= What to work on =
Lines to return, exactly: from the line with "### Faster or slower?" to the line with "- TensorE's floor: TensorE's" in the entries below, both included.

= Material shown =
-.-.-

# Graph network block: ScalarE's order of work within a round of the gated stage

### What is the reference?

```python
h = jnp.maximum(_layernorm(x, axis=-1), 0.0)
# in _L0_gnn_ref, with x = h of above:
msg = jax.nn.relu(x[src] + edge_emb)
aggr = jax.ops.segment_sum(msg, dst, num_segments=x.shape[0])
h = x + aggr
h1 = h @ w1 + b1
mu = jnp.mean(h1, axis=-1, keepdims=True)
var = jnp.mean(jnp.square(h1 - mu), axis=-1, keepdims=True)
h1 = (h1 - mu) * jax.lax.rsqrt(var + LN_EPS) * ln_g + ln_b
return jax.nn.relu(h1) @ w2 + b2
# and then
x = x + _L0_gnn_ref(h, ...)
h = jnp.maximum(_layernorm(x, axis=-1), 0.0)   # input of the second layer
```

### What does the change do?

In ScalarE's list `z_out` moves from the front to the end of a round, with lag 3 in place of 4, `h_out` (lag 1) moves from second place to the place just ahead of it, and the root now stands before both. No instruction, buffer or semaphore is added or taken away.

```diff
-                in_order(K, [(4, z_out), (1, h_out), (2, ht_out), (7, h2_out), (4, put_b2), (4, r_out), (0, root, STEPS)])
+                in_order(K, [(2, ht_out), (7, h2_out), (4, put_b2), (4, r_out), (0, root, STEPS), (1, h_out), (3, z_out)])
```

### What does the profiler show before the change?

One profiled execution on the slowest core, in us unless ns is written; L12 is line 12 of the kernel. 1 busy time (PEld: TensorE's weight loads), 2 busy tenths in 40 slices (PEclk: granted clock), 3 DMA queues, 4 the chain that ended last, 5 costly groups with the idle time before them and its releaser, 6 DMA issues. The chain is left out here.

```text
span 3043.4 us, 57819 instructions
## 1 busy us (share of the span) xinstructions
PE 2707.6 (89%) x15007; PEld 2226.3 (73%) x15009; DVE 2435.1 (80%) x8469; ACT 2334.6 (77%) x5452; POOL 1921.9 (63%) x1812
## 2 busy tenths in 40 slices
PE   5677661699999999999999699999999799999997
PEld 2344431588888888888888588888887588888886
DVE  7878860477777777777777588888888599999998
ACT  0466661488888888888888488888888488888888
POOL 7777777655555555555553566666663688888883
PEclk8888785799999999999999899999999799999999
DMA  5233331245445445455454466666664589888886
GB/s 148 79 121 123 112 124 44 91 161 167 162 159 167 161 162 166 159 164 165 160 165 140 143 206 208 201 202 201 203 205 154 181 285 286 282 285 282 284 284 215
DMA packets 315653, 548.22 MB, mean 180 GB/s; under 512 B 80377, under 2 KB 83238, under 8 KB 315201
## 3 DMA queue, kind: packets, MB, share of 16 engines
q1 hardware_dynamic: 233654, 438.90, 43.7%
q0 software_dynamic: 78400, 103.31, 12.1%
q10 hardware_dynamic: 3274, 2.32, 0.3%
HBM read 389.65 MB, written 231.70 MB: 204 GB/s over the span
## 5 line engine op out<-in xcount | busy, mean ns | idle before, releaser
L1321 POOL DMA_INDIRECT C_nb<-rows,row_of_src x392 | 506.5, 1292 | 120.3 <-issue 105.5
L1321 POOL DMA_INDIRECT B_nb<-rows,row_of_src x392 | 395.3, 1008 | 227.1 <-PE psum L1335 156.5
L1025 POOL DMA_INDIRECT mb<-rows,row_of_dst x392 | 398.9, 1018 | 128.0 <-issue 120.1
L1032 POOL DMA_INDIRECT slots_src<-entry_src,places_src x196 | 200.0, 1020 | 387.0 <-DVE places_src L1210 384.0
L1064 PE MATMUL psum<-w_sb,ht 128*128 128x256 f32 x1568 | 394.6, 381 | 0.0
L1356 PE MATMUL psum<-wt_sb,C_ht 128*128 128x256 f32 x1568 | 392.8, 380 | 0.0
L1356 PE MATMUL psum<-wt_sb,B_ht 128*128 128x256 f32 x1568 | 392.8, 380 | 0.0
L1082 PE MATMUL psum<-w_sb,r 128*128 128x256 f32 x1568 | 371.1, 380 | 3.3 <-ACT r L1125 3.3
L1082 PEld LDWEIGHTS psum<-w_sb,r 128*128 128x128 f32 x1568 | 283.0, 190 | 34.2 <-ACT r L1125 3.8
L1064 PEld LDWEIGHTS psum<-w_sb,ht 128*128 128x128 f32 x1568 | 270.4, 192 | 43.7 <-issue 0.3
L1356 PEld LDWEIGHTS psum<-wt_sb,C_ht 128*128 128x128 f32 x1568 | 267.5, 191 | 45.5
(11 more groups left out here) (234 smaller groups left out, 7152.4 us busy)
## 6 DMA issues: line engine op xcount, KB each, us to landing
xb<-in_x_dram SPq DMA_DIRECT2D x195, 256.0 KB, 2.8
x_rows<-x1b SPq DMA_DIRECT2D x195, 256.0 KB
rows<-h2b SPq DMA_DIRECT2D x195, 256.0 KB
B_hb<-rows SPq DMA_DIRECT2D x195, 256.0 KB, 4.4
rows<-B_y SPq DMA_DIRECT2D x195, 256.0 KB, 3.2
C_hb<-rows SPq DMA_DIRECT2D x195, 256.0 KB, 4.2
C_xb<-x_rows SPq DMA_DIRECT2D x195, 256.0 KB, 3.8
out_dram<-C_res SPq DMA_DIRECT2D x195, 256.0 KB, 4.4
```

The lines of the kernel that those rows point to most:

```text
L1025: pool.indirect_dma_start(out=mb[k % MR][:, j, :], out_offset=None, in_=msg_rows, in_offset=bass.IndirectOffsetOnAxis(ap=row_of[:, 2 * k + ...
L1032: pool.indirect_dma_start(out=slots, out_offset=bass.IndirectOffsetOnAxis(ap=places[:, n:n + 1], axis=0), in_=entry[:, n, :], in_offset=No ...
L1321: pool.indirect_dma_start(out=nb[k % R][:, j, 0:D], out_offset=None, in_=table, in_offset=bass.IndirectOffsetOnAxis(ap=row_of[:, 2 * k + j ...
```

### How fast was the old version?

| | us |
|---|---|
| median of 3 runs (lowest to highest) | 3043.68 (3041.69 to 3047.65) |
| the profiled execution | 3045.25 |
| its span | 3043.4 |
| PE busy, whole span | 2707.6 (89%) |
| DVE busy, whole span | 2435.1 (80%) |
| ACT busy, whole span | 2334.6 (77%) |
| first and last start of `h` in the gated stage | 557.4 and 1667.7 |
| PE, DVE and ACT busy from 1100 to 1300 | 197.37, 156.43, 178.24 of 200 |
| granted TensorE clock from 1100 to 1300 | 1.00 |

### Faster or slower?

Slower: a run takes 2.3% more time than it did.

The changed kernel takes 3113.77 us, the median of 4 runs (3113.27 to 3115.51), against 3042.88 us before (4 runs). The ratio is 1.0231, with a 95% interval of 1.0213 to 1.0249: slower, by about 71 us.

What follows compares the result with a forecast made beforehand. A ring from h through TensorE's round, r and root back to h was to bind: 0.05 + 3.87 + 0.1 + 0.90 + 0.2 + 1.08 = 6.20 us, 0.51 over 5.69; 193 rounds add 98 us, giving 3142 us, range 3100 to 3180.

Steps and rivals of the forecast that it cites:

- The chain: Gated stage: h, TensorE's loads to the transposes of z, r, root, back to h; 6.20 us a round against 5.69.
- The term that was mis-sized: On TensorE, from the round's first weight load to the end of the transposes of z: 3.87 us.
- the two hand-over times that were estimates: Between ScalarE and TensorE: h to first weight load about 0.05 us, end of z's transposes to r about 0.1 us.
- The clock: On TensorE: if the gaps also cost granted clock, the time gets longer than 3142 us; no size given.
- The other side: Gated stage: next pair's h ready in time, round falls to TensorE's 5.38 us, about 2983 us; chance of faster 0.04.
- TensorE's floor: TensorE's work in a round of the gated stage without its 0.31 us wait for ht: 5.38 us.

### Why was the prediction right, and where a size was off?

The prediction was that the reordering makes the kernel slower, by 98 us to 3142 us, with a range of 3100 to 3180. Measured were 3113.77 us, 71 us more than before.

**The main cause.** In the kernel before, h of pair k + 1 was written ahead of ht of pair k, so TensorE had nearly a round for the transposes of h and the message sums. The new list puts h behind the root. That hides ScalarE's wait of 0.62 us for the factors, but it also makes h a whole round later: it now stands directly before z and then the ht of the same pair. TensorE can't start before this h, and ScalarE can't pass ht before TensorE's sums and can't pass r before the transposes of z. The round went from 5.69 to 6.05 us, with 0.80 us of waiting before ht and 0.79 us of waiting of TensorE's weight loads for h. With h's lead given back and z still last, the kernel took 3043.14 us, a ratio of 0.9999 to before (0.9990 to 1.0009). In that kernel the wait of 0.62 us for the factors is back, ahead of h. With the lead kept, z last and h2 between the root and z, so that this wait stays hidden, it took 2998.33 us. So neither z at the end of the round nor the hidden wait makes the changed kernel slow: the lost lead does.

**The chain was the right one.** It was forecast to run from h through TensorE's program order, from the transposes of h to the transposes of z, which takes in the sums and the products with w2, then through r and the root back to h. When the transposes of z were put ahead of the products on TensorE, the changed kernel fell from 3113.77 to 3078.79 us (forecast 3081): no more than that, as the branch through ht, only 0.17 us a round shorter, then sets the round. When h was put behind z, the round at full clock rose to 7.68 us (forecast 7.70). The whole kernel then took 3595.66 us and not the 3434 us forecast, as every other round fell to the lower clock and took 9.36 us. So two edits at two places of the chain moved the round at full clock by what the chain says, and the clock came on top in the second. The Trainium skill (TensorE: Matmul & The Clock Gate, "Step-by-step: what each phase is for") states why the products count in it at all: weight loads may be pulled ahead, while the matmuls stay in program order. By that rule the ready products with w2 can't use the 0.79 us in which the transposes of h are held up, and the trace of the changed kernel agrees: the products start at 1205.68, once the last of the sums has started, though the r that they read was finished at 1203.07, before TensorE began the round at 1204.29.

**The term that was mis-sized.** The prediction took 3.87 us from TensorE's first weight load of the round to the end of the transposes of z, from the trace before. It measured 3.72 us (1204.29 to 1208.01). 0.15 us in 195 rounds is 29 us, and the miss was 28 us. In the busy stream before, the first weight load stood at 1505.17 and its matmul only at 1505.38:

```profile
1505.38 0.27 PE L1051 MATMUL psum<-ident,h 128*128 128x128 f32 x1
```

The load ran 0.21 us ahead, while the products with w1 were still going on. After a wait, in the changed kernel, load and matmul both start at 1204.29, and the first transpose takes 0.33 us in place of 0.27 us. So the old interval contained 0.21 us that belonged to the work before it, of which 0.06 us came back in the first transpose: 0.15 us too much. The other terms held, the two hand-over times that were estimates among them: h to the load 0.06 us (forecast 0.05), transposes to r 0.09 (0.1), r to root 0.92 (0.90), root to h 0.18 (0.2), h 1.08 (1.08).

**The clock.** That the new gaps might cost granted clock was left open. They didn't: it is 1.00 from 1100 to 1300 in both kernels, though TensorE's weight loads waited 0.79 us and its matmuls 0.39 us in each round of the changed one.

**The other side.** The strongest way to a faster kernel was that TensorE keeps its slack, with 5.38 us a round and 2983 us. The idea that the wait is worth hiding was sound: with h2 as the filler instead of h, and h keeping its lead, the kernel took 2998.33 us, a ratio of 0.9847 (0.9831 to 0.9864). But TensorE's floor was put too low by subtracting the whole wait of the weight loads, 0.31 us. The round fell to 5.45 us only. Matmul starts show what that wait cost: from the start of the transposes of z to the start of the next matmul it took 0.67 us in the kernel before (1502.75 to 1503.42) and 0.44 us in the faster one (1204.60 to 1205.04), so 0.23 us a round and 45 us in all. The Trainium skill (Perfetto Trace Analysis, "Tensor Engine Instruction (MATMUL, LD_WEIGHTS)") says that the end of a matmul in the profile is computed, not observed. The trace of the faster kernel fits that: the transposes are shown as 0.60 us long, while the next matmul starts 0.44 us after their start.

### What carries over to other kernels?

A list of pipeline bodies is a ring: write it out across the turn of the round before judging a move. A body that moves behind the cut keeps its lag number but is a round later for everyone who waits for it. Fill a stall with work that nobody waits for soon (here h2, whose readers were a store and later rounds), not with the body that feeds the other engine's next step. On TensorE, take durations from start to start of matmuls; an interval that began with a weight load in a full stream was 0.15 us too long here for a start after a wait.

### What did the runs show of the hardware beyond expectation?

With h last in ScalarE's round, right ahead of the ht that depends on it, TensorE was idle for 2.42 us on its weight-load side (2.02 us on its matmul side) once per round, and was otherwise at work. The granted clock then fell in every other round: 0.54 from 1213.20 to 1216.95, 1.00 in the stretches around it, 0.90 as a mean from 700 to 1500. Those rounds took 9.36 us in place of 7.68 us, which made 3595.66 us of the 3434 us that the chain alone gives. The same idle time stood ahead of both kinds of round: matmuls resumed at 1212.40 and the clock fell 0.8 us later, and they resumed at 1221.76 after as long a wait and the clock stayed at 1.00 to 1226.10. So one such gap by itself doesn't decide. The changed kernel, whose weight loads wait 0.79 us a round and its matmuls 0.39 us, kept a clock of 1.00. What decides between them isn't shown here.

-.-.-

= Answer below =
### Faster or slower?

Slower: a run takes 2.3% more time than it did.

The changed kernel takes 3113.77 us, the median of 4 runs (3113.27 to 3115.51), against 3042.88 us before (4 runs). The ratio is 1.0231, with a 95% interval of 1.0213 to 1.0249: slower, by about 71 us.

What follows compares the result with a forecast made beforehand. A ring from h through TensorE's round, r and root back to h was to bind: 0.05 + 3.87 + 0.1 + 0.90 + 0.2 + 1.08 = 6.20 us, 0.51 over 5.69; 193 rounds add 98 us, giving 3142 us, range 3100 to 3180.

Steps and rivals of the forecast that it cites:

- The chain: Gated stage: h, TensorE's loads to the transposes of z, r, root, back to h; 6.20 us a round against 5.69.
- The term that was mis-sized: On TensorE, from the round's first weight load to the end of the transposes of z: 3.87 us.
- the two hand-over times that were estimates: Between ScalarE and TensorE: h to first weight load about 0.05 us, end of z's transposes to r about 0.1 us.
- The clock: On TensorE: if the gaps also cost granted clock, the time gets longer than 3142 us; no size given.
- The other side: Gated stage: next pair's h ready in time, round falls to TensorE's 5.38 us, about 2983 us; chance of faster 0.04.
- TensorE's floor: TensorE's work in a round of the gated stage without its 0.31 us wait for ht: 5.38 us.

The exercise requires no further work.